10.3390/pharmaceutics13040489 ◽

2021 ◽

Vol 13 (4) ◽

pp. 489

Author(s):

Mette Klitgaard ◽

Anette Müllertz ◽

Ragna Berthelsen

Keyword(s):

Drug Delivery ◽

Drug Delivery Systems ◽

Oral Absorption ◽

Aqueous Suspension ◽

Delivery Systems ◽

Time Curve ◽

Drug Permeation ◽

In Vitro Lipolysis

The aim of this study was to design an in vitro lipolysis-permeation method to estimate drug absorption following the oral administration of self-nanoemulsifying drug delivery systems (SNEDDSs). The method was evaluated by testing five oral formulations containing cinnarizine (four SNEDDSs and one aqueous suspension) from a previously published pharmacokinetic study in rats. In that study, the pharmacokinetic profiles of the five formulations did not correlate with the drug solubilization profiles obtained during in vitro intestinal lipolysis.
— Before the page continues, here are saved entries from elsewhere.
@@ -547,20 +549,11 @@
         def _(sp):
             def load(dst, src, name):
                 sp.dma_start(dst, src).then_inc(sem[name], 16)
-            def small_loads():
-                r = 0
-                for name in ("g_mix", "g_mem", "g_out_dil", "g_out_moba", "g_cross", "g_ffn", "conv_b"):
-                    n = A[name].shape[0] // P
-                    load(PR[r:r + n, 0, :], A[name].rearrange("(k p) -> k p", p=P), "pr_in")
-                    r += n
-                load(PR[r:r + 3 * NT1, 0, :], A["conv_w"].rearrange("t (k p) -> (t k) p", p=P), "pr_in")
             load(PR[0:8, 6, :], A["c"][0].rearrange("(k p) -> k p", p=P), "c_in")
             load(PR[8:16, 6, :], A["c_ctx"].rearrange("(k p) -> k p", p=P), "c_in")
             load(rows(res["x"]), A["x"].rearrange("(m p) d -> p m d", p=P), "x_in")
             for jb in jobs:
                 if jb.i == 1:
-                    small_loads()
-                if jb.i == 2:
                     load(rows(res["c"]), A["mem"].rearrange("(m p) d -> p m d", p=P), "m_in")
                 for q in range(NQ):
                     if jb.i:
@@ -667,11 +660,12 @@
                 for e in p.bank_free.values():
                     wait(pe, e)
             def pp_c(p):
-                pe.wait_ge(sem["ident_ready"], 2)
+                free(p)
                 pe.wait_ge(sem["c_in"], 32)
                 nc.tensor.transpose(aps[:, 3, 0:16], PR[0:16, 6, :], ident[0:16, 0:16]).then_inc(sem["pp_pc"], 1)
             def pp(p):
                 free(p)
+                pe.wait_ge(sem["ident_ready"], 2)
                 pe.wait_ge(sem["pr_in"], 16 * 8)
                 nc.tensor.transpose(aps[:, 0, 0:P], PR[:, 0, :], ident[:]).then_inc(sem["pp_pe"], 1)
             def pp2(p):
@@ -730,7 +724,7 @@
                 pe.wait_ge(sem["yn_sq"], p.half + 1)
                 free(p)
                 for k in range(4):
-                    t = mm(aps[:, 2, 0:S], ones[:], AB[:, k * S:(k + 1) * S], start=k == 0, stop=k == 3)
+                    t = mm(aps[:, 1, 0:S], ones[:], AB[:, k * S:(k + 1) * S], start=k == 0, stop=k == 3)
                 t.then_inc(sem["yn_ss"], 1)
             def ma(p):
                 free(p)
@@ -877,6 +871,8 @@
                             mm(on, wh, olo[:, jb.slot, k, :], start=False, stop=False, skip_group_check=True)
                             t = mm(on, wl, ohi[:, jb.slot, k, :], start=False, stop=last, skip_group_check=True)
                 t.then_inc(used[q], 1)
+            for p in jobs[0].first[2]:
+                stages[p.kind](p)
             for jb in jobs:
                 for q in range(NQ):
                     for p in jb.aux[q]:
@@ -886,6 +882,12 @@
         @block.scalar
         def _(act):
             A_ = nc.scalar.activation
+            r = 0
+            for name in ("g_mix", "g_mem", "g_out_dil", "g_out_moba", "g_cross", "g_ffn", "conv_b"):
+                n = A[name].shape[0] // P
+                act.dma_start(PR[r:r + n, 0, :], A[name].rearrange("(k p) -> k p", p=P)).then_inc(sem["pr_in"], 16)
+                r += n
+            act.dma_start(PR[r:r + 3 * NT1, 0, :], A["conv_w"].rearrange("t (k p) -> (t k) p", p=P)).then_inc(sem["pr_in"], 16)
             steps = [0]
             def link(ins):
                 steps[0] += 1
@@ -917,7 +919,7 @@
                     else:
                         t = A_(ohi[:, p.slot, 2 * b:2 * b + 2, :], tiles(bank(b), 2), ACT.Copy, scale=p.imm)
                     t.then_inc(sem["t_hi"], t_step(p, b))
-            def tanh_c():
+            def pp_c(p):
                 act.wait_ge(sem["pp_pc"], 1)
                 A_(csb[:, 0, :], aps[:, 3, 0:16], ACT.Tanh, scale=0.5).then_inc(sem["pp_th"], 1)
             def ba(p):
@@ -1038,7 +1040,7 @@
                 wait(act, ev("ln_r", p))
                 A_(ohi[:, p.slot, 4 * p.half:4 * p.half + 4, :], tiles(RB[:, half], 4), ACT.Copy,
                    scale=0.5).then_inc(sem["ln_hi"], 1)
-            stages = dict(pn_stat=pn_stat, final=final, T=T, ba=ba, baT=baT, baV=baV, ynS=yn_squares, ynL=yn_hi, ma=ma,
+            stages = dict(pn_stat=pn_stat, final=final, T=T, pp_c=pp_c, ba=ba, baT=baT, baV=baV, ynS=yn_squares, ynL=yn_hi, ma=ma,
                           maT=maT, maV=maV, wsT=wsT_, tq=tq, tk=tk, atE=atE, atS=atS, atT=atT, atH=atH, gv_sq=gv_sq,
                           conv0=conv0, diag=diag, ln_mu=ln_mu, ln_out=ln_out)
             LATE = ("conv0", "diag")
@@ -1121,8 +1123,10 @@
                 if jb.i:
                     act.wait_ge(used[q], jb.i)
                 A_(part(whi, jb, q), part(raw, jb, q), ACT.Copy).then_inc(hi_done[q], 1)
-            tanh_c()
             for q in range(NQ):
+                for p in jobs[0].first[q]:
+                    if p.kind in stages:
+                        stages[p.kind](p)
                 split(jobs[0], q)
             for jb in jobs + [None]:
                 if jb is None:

Using the designed lipolysis-permeation method, in vitro lipolysis of the five formulations was followed by in vitro drug permeation in Franz diffusion cells equipped with PermeaPad® barriers. A linear in vivo–in vitro correlation was obtained when comparing the area under the in vitro drug permeation–time curve (AUC0–3h), to the AUC0–3h of the plasma concentration–time profile obtained from the in vivo study. Based on these results, the evaluated lipolysis-permeation method was found to be a promising tool for estimating the in vivo performance of SNEDDSs, but more studies are needed to evaluate the method further.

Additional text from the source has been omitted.